Veo una gran fotografía en el diario La Razón, del domingo 15 de febrero del año en curso. En la misma aparecen Juan Carlos Rodríguez Ibarra y Francisco Álvarez-Cascos, afectuosamente abrazados. El pie de foto lleva este título: “Rodríguez Ibarra se solidariza con Álvarez-Cascos por ser ‘víctima de los cotilleos y la indecencia’; el ministro pide respeto a la vida privada y reitera su rechazo a la ‘telebasura”. Al parecer, y por lo que deduzco, ambos políticos coincidieron en Plasencia con motivo de alguna inauguración de entre las muchas que estos días preelectorales realizan los ministros del Gobierno y, asimismo, su presidente, José María Aznar, aunque en ocasiones las inauguraciones sean perfectamente ficticias, como la sucedida en el aeropuerto de Barajas, cuyas obras de ampliación terminarán, como mínimo, dentro de un año largo o más.

El texto del referido pie de foto dice lo siguiente, reproduciendo un comunicado de Álvarez-Cascos: “Quiero agradecer pública y personalmente la solidaridad de Juan Carlos Rodríguez Ibarra, una prueba más de su talla personal (...) Quiero añadir que los que jamás hemos utilizado la vida privada para la crítica pública tenemos el derecho y, cada día más, el deber de combatir esa lacra social de la ‘telebasura’. El viernes, un día más, las cámaras de Telecinco, amparándose en su supuesta libertad de información, durante tres horas, se permitieron impedir que realizara su trabajo, el trabajo del que vive, una persona en la feria Arco, como se puede comprobar en el vídeo del programa emitido el viernes por la tarde en Telecinco. Quiero reiterar mi petición de respeto a la vida privada de todos. Y quiero reiterar mi rechazo a la ‘telebasura’ que vive constantemente de atentados contra el derecho al honor, el derecho a la imagen, el derecho a la intimidad personal y, como se ha visto el viernes, el derecho al trabajo de las personas honradas”.
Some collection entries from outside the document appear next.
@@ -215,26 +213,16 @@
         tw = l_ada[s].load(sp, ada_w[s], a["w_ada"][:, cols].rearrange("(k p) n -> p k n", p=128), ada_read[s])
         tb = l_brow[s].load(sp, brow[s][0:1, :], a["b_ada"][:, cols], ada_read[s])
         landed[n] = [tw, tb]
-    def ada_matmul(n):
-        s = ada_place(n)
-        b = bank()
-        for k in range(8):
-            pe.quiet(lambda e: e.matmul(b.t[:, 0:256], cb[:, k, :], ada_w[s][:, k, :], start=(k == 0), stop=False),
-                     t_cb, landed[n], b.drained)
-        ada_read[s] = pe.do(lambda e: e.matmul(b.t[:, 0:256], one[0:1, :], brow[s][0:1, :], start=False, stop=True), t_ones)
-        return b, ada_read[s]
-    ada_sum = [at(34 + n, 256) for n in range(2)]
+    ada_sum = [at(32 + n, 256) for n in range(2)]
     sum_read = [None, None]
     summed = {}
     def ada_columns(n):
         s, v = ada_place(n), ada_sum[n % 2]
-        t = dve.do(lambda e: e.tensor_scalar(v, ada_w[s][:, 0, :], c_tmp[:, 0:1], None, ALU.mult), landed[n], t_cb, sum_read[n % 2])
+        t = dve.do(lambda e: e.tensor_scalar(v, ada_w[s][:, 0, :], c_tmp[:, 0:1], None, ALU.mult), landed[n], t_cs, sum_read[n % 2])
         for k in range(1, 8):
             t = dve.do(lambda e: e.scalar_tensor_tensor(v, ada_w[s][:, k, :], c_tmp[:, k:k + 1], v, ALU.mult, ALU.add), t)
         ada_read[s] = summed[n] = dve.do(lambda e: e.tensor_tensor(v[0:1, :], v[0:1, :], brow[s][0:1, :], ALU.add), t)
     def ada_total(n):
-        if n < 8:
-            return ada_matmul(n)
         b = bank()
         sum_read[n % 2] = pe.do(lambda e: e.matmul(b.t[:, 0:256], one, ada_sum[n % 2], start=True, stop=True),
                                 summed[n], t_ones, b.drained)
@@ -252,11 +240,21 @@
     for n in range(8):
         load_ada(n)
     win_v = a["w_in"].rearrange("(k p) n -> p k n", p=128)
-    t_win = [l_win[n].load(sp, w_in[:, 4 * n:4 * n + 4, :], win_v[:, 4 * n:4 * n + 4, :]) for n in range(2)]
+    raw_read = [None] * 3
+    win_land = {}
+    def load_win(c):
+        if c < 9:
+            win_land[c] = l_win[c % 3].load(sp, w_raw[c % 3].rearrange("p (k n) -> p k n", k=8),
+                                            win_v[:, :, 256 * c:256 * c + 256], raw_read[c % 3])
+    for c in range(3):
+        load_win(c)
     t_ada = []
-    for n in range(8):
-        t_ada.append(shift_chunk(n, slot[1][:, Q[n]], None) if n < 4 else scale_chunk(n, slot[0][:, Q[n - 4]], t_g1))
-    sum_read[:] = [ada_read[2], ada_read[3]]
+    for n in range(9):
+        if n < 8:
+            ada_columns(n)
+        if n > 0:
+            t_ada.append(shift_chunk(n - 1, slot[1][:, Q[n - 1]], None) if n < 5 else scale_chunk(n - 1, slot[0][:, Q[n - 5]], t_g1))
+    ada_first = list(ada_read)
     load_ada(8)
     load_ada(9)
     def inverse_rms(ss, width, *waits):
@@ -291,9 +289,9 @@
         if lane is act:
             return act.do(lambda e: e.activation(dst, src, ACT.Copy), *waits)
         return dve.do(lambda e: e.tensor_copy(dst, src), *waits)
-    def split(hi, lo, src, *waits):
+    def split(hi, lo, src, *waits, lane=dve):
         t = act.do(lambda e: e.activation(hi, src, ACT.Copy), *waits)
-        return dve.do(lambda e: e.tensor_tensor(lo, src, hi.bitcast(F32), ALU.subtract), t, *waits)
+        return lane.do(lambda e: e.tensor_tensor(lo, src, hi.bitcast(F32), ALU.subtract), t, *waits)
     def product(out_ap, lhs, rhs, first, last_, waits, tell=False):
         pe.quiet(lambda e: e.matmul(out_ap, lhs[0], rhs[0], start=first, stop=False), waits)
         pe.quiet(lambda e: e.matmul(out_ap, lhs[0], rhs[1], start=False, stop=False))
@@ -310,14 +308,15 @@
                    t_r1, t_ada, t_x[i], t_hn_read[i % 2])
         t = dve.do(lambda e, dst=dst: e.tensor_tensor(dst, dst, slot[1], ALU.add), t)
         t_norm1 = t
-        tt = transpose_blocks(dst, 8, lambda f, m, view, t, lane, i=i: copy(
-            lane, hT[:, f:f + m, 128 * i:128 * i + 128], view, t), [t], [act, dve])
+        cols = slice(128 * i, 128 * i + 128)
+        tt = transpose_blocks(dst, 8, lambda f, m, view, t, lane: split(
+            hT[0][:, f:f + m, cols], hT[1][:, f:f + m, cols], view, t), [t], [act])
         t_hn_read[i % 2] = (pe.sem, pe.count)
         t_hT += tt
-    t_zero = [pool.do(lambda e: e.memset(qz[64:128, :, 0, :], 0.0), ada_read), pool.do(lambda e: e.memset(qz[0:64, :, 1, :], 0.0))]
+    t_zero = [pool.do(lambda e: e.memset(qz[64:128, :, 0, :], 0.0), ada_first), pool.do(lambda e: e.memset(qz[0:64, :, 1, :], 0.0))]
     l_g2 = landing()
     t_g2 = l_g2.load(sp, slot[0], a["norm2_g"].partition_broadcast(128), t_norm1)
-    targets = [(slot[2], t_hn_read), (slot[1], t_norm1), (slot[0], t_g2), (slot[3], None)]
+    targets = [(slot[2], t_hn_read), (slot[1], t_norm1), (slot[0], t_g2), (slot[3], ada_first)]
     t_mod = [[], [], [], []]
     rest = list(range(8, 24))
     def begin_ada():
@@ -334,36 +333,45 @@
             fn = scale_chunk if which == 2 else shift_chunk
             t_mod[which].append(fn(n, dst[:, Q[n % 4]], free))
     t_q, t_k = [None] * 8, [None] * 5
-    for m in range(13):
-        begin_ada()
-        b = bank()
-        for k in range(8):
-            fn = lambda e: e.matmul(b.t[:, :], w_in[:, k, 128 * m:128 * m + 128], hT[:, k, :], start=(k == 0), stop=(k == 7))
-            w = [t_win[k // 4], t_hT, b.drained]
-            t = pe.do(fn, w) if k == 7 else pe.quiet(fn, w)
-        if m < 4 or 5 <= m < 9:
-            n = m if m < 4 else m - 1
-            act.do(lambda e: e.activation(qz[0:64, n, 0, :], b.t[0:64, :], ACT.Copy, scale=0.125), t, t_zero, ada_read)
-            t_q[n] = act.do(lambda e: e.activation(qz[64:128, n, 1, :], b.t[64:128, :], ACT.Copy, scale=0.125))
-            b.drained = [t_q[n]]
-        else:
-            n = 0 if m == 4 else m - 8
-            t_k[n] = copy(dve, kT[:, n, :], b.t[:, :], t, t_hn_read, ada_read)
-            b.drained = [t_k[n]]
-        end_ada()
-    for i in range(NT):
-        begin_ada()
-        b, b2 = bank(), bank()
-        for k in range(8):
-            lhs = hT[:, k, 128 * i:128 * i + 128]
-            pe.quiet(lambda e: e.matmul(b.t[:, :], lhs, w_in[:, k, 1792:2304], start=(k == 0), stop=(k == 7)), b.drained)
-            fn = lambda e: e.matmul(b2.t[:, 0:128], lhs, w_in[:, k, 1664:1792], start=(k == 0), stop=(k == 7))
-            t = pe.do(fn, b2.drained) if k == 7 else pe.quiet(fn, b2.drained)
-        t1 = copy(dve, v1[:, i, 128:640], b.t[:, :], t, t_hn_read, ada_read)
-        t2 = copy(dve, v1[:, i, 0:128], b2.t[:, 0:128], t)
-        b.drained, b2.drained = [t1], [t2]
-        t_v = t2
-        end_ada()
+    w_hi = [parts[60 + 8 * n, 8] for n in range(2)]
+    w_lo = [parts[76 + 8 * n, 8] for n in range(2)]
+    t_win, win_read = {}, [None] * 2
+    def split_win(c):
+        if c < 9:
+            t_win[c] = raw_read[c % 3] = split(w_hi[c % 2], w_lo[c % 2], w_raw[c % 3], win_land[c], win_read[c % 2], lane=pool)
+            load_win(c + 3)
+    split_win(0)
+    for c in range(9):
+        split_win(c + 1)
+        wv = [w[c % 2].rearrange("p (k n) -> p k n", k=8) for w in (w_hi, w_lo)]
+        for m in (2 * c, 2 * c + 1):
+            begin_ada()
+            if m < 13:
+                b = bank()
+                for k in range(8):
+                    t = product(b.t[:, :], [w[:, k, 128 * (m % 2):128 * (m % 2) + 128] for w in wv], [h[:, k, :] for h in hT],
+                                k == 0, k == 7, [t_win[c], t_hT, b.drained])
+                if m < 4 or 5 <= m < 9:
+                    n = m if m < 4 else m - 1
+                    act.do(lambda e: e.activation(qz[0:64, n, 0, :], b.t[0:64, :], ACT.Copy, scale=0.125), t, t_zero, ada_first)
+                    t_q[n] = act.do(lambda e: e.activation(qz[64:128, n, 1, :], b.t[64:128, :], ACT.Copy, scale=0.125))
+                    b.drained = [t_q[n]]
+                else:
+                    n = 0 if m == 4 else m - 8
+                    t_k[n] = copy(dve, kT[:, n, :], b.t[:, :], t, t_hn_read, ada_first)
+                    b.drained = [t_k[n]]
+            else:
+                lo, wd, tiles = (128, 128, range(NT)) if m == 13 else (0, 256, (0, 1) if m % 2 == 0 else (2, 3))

Me emocionó de inmediato, he de reconocerlo, el gesto de Rodríguez Ibarra hacia un ciudadano perseguido como Álvarez-Cascos. Yo soy viejo, demasiado viejo ya, a punto de cumplir 90 años, y he pasado buena parte de mi azarosa vida bajo el terrible síndrome de las dos Españas. He sufrido el rencor y la venganza de los vencedores de la Guerra Civil, de modo que cualquier atisbo de reconciliación me produce una satisfacción desbordante de emoción intensa. Rodríguez Ibarra y Álvarez-Cascos representan de algún modo dos bandos bastante irreconciliables: la izquierda y la derecha, los rojos y los nacionales, el PSOE y el PP. Por consiguiente, y en principio, sin excesiva reflexión posterior, a primera vista, me pareció digno de toda loa cuanto estaba leyendo. A mí, por otra parte, me asquea, las pocas veces que contemplo ese género de programas, la denominada “telebasura”. Considero que equivale al pan y circo de los romanos. Es una forma arrolladora de alienación colectiva. Si Marx, con escaso tacto formal y evidente acierto de fondo, sostuvo que “la Religión [entendida en sus formas farisaicas, vino a decir] era el opio del pueblo”, ahora tendría que admitir que la “telebasura” ha multiplicado por mil la capacidad de distribuir opio atribuible a determinados predicadores píos.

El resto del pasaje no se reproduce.